Amazon will not be able to magically recreate your data so if you have a business incentive to keep your data (such as a responsibility to third parties) then you should back it up.
It's that simple.
Oh, and regarding amazon customer service, note that it took them 11 days to pinpoint the fault, and customer data actually was lost.
Check Allans post at Jun 23, 2008 6:28 AM for a pretty good insight into how easy it is for S3 to break.
What also bothers me is that apparently all traffic for these customers was passing the same SPOF, a single load balancer.
Another thing to take home from this is to ALWAYS supply an MD5 of your data and keep an MD5 of what you sent.
Gmail, another example of a large body of data that end users have some attachement to has also occasionally lost data, see:
Sure, you could argue, gmail is not S3, but that is not relevant, the things they have in common (type of architecture, kind of hardware, run by very fallible people) are what matter.
Not saying it's infallible, and you should always back up your data (Amazon can't prevent things like natural disasters - this is the point of backing up in general - you can't predict), but if you're going to act like you gave good examples, at least give good examples.
If that's what you call categorically denying that it can happen....
Again, please find a case in the last 2 years even.
I think we both agree you should back up your data, and as an IT policy it's obviously incorrect to ever think you're 100% safe, and if you use S3 you should still be redundant if you want to get closer to that 99.9% limit. But you'll never be 100% - that's life.
The only reason I defend S3 so heavily is that compared to the other options you'd be using instead of (or better: in concurrence with) S3, it's probably among the safest, data loss wise.
Sofar I have never heard about S3 actually losing data (apart from users erasing it). They store everything 3 times. But I would have a look at the cost/MB. Documents are usually small and important (thus, worth to backup).
I have read that SmugMug, for example, stores it's files just on S3, with no backup.
Very very important caveat, there. If you have three copies of the data, but all of them are in the same S3 account, a prankster who steals your S3 creds can delete all of them in about ten seconds.
Or, if you make a typing mistake, you can do that to yourself. Boy oh boy, will that be an unhappy day.
Very true. One instance I can think of is using the firefox addon S3Fox for managing S3. My co-worker came close to deleting a prod bucket with 80K+ images.
You should certainly backup your data. While the engineers at Amazon are certainly among the smartest, they are not infallible. Things do fail from time to time.
I lost 1TB of data several months ago due to some backend issues with EBS and S3. Fortunately for me, it was just a backup of a backup of a backup. ;-)

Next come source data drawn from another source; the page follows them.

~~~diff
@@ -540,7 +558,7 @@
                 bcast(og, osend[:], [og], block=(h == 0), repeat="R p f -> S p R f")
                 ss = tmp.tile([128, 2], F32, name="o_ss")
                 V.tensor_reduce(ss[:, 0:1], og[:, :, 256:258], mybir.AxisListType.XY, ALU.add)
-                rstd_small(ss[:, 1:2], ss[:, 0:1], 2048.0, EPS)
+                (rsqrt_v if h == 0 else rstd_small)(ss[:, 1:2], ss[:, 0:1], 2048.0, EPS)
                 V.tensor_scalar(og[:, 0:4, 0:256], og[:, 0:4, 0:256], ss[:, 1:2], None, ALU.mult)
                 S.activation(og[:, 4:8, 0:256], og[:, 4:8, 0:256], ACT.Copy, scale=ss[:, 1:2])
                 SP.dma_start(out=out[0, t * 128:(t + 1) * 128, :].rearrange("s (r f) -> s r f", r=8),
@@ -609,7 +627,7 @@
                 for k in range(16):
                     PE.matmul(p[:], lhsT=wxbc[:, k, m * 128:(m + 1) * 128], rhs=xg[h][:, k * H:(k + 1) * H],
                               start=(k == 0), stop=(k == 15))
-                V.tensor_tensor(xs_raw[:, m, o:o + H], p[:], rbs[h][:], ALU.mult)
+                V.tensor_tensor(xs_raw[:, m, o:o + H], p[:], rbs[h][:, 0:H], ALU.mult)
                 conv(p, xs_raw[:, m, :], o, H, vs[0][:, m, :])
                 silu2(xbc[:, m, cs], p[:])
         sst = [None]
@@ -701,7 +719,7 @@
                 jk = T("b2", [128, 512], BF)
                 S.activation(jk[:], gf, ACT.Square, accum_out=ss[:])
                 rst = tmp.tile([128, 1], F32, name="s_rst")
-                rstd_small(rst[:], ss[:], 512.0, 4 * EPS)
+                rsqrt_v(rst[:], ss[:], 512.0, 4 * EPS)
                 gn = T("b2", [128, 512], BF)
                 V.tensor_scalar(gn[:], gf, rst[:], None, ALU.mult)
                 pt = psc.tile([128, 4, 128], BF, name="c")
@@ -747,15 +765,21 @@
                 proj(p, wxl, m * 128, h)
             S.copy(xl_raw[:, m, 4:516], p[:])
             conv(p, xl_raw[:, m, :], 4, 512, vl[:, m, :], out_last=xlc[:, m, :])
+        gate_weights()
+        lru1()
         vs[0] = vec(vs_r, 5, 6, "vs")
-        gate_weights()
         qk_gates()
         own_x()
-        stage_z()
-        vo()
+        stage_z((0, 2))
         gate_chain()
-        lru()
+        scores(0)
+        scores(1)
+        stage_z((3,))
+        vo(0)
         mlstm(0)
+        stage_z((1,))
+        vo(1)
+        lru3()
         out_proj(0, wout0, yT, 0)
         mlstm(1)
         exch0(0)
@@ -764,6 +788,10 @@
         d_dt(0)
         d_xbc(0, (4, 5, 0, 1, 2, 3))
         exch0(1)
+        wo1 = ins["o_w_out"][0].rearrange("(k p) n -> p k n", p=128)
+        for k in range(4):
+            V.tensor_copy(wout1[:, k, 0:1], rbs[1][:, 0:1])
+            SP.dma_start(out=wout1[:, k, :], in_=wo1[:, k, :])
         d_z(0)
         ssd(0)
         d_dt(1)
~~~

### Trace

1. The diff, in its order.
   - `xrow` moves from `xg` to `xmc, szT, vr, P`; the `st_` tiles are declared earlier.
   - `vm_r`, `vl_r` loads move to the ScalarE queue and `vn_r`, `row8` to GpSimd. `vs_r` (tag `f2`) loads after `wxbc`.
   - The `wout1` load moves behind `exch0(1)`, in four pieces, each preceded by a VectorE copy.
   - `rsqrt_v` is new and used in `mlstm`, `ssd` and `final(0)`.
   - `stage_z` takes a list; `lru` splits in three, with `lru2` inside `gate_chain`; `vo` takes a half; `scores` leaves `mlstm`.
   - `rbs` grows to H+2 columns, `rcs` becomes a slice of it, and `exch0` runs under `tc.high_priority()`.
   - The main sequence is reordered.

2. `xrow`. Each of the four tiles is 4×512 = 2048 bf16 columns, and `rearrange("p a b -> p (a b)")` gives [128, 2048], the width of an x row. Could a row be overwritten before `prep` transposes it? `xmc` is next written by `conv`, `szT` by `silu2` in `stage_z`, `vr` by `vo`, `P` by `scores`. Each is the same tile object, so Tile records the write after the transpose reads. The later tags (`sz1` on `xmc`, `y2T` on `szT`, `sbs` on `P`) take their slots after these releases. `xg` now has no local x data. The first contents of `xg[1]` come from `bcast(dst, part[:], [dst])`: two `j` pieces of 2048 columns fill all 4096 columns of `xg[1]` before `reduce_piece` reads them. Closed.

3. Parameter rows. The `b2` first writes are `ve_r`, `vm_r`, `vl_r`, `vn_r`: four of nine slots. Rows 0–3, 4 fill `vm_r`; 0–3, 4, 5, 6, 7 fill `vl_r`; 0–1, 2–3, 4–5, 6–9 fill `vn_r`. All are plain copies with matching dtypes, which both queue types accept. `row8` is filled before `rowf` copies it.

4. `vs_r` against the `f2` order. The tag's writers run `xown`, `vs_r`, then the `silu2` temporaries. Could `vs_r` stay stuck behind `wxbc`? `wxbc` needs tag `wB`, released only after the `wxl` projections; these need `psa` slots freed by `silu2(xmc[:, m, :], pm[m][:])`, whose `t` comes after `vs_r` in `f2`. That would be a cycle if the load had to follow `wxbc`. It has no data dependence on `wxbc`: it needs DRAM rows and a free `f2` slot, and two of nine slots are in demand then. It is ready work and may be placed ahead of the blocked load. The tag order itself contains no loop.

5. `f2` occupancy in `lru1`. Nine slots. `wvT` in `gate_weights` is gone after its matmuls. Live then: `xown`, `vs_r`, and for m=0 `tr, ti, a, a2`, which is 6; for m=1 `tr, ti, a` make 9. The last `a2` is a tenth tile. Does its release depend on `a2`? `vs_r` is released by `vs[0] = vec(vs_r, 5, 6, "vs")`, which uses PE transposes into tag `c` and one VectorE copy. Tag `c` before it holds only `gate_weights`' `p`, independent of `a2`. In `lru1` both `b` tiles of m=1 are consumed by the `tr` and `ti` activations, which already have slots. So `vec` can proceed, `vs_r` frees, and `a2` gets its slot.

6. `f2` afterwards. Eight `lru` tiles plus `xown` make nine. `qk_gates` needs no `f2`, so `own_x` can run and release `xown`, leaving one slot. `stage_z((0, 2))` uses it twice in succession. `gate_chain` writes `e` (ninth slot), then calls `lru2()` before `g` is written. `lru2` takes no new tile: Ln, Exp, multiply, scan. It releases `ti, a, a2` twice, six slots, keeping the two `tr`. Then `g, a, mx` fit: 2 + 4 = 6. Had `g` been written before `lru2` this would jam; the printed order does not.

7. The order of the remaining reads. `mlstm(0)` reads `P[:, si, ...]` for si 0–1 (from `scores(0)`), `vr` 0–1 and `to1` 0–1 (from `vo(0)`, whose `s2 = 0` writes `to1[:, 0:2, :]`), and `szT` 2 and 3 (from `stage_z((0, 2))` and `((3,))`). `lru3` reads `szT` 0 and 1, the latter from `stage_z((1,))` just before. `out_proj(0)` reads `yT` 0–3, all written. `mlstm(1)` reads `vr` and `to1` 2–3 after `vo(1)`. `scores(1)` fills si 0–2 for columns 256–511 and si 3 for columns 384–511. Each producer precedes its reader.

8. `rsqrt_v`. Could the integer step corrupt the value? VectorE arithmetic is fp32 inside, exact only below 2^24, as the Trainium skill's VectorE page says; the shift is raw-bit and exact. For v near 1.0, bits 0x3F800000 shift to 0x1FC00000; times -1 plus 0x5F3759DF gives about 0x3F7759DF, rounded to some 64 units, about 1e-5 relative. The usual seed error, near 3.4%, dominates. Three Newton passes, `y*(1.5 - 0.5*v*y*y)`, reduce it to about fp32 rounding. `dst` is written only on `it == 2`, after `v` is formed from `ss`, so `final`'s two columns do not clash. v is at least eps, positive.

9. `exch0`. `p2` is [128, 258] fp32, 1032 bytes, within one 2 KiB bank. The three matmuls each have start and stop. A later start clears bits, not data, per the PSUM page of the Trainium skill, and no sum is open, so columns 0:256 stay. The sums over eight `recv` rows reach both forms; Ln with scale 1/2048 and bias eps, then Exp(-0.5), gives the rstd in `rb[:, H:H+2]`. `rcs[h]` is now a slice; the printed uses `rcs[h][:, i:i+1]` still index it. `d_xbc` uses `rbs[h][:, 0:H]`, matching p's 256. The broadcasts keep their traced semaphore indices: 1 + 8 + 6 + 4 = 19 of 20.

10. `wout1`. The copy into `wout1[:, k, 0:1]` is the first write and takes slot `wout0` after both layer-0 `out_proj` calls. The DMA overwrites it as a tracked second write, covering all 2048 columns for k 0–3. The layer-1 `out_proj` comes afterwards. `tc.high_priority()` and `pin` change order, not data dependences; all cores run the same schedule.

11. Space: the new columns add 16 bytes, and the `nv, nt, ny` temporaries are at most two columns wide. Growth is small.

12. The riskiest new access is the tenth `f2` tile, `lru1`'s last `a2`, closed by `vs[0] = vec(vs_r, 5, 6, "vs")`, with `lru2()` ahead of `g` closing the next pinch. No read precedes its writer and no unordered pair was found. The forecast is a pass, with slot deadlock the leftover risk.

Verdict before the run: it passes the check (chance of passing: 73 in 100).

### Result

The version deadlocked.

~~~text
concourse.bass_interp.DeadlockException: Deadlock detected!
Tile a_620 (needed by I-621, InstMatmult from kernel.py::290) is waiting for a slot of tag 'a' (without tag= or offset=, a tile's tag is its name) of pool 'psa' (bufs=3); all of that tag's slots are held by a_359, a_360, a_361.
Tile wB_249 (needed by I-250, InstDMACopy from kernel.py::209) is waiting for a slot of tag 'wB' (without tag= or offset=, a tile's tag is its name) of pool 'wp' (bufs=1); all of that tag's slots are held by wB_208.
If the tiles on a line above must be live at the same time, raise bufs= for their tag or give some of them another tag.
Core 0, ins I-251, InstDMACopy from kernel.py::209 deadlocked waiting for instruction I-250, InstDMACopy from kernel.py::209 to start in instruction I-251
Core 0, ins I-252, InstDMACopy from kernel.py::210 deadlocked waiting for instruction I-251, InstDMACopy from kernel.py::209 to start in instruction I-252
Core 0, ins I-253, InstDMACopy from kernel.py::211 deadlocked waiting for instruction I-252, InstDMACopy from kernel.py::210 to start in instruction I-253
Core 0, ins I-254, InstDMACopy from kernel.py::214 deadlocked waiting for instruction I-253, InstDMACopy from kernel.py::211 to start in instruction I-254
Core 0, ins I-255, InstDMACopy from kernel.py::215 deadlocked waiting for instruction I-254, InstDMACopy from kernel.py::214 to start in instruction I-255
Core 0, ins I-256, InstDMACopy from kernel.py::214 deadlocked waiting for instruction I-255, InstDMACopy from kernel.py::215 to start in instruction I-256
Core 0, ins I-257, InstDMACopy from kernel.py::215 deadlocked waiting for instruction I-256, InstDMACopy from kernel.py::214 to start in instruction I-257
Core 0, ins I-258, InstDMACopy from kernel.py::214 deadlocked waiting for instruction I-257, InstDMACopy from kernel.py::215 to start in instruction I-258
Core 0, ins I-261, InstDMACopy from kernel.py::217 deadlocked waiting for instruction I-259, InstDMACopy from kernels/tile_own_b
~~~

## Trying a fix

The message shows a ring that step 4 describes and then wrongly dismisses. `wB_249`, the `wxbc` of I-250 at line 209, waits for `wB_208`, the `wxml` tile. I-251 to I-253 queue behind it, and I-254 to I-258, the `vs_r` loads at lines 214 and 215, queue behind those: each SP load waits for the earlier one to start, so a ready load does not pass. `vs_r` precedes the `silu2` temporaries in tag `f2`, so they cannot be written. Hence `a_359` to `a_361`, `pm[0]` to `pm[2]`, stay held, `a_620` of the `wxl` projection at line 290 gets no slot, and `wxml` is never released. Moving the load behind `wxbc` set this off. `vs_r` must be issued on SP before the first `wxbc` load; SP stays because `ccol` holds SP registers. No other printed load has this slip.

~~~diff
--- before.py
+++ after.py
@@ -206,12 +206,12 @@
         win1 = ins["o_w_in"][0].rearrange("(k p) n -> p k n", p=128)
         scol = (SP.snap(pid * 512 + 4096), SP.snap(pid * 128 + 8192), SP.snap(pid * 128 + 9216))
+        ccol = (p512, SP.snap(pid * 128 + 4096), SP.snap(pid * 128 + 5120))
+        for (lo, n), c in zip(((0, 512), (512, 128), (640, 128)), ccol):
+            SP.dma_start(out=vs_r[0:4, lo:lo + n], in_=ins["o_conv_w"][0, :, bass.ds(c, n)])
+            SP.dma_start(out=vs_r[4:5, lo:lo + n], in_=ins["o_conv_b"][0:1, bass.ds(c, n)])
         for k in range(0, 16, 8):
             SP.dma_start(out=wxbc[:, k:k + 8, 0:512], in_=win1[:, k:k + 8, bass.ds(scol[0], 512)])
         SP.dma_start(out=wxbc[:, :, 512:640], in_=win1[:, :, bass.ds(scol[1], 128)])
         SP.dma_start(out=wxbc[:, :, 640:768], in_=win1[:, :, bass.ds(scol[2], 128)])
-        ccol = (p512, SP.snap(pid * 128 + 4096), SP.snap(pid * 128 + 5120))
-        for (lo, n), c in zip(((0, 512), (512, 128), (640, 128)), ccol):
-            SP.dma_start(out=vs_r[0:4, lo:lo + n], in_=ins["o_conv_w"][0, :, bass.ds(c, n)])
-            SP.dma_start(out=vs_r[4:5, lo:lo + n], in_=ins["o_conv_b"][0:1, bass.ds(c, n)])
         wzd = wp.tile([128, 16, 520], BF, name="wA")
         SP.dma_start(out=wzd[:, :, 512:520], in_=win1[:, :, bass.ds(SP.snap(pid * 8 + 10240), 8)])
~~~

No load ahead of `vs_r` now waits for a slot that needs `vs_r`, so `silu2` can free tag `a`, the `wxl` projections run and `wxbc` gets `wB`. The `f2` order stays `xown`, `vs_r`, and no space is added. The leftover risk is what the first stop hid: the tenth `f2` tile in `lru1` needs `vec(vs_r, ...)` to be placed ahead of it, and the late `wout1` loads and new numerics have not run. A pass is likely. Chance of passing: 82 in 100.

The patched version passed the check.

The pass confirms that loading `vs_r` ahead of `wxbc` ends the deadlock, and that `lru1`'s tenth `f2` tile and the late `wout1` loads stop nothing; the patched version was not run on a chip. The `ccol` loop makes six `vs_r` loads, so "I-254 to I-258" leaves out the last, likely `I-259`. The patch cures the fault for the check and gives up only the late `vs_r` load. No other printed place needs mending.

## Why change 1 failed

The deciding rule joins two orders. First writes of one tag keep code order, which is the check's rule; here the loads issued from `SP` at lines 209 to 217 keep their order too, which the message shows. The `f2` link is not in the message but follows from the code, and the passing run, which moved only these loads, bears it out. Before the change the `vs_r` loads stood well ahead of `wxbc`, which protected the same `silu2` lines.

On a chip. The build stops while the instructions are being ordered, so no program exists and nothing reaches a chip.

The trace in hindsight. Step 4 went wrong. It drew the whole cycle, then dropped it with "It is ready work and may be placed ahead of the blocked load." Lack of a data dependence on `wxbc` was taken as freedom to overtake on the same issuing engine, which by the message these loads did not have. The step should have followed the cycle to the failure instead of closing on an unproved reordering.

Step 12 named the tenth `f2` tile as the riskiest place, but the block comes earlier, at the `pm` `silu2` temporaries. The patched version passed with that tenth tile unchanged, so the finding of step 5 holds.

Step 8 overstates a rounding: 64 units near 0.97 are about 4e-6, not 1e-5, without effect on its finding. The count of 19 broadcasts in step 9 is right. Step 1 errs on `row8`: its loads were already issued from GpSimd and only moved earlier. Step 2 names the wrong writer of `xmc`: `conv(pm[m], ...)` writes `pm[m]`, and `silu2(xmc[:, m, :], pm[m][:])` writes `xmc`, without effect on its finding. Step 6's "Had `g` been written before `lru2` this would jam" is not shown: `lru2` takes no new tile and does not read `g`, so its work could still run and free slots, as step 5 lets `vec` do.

It's also worth pointing out that this might have been more of a failure of EBS (elastic block storage, an abstraction over S3) than with native S3 buckets.
Ultimately, my EBS device become unusable by any operating system, and Amazon support stated that the data was lost due to several backend systems failing.
At $0.15/GB it's a no-brainer for the piece of mind. I once heard of a case (not with Amazon) where data was replicated in 3 locations, and data got corrupted in one location and was copied to the others, resulting in corrupted data in all 3.
fyi, you should take a look at cloudloop (www.cloudloop.com). it has a nice command line interface that lets you sync data across providers (s3, rackspace, nirvanix, azure, etc).
As a general rule important data should be backed up to (at least) two separate places, and in this scenario I'd consider S3 to be one place.